11/06/2024
Şiir; şairin dış dünyadaki herkesi ve her şeyi pek de uzak olmayan bir yerlerde bıraktığı, kendisi ile baş başa kaldığı bir ada. Bağımsız fakat herkesle, her şeyle ilgili ve duyarlılıklarla örülmüş. Sabahattin Yalkın evrensel bilincin farkında, bu ortak bilince ilişkin düşünceler üreten fakat aynı zamanda kişinin birey olma özgürlüğünü önceleyen bir şair. İnsana, maddeler evrenine, soyut olana, varoluşa eğiliyor olanca öze yönelik dikkatiyle. Yaza Yaşaya* Sabahattin Yalkın’ın duyuş ve düşünüş biçimini yansıttığı şiir dışında yazılmış ender eserlerinden birisi. Deneme ve sohbetlerden oluşuyor. Eserde şairin şiire ve şaire ilişkin değerlendirmeleri de bulunmakta. Bu değerlendirmelerden yola çıkarak şairin poetikasıyla ilgili çıkarımlarda bulunulması mümkün olacaktır.

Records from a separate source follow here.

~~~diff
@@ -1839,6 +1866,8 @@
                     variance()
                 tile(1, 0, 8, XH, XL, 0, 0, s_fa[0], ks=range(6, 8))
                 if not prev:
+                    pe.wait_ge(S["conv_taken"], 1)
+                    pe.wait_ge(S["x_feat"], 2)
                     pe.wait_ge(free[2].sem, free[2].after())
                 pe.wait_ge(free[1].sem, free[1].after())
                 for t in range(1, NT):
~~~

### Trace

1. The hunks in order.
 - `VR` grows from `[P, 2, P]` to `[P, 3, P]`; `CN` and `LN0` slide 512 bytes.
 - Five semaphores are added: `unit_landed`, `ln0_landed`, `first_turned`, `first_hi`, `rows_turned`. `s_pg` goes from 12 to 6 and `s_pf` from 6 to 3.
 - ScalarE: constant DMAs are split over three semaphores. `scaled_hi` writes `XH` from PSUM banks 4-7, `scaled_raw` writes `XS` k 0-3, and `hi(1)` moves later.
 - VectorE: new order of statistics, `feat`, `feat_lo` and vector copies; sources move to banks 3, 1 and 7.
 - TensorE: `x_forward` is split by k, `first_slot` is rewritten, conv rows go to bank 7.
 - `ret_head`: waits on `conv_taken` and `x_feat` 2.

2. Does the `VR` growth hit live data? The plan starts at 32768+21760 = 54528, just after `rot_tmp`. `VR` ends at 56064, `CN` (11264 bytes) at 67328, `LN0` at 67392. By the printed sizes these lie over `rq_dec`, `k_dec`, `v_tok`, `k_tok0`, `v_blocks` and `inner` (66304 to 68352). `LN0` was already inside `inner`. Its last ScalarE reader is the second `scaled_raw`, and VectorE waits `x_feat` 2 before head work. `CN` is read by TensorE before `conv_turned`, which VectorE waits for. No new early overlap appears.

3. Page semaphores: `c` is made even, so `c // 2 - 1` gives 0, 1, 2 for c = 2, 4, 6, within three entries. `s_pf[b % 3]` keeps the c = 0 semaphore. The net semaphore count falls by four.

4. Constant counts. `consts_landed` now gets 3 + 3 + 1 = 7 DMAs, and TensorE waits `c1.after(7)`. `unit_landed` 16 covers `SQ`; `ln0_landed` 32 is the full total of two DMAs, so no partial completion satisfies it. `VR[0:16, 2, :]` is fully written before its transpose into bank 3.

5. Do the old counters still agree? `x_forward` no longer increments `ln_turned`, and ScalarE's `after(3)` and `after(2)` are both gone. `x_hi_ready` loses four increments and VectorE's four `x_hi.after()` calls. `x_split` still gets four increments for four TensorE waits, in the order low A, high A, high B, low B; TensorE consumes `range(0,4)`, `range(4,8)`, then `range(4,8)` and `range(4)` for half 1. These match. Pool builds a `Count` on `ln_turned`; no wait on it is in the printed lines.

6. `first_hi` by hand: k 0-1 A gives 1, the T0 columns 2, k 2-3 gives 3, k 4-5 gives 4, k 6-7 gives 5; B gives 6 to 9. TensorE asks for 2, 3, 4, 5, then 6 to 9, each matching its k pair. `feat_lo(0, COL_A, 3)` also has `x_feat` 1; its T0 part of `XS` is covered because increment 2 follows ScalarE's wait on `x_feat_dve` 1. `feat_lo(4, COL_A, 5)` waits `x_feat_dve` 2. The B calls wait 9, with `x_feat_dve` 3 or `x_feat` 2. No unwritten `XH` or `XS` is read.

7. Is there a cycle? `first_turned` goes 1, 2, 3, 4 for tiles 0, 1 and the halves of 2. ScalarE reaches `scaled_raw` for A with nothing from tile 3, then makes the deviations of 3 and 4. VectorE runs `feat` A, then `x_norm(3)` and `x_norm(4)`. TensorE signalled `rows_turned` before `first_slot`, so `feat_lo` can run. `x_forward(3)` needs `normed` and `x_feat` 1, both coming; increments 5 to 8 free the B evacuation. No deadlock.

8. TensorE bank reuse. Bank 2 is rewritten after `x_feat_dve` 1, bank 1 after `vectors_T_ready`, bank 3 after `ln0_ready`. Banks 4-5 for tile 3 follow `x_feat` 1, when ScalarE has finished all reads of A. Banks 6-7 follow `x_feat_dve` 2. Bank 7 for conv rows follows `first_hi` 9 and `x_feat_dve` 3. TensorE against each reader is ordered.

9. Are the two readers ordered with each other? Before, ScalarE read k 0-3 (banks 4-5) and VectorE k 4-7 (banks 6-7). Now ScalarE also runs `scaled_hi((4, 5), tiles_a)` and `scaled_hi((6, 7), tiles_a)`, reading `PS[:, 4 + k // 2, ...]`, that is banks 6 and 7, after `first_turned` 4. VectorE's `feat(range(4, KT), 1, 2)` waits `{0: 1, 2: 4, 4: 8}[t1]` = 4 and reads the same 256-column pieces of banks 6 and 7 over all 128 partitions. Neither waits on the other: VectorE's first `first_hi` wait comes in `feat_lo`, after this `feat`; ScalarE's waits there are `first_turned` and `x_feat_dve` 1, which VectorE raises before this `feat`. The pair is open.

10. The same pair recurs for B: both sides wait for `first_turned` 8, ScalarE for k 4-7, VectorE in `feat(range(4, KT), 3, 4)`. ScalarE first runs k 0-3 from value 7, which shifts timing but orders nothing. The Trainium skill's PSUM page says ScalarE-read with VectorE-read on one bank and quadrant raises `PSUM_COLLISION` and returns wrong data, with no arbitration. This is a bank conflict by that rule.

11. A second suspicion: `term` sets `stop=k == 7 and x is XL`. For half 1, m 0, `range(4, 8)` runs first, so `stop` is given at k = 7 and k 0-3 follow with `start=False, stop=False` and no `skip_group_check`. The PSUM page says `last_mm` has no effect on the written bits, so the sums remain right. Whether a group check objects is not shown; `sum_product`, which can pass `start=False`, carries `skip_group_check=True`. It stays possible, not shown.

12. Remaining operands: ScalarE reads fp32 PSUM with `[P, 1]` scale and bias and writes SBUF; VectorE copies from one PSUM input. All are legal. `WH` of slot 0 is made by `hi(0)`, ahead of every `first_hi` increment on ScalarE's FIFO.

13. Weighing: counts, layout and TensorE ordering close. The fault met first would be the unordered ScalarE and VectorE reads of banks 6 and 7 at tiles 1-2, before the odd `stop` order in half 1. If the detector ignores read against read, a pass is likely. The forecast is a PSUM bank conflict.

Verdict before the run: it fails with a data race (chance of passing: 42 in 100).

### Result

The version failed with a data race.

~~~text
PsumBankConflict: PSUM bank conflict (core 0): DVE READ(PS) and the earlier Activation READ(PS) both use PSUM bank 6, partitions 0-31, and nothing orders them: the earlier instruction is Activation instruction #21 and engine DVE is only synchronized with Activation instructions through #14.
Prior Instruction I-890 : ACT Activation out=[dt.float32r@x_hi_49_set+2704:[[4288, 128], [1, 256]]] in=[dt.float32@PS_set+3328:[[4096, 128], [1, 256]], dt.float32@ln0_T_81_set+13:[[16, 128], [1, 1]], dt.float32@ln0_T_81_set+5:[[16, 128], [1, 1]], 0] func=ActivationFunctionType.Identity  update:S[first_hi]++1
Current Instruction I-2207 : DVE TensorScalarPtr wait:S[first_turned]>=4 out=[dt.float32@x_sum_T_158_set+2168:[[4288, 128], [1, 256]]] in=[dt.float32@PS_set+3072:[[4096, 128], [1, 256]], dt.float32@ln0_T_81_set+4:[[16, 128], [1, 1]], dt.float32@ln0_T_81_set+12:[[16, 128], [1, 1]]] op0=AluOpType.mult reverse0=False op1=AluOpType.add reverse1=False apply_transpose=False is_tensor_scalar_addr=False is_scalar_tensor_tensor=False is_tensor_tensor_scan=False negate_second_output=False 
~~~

Şiir yazmak kadar; şiir hakkında düşünmek, kafa yormak ve söz etmek de önemlidir. Düşünmeden, hakkında dişe dokunur söz etmeden/ edemeden şiir yazmak karanlıkta el yordamıyla yitiğimizi aramamıza benzer. Bulmak çoğu kez raslantısal değildir, aksine emeğe ve uğraşıya tabidir. “Yaza Yaşaya” biz okuyucularına şiirin tek başına, bir nesne bir kavram, bağımsız bir yapı olmadığını anımsatıyor. Şiir aslında her şeyin toplamıdır. On binlerce yıl öncesinin, on binlerce yıl sonrasının, şimdiki zamanın bileşimidir. Yanı başımızdan evrenin derinliklerine kadar uzamın izdüşümü ve ta kendisidir. Bilmeyen, anlamayan, sezmeyen, görmeyen, duyumsamayan, düşünmeyen hiç kimse özge şiire ulaşamaz.
*Sabahattin Yalkın, Yaza Yaşaya, Damar Yayınları, Ankara, Ekim 2006.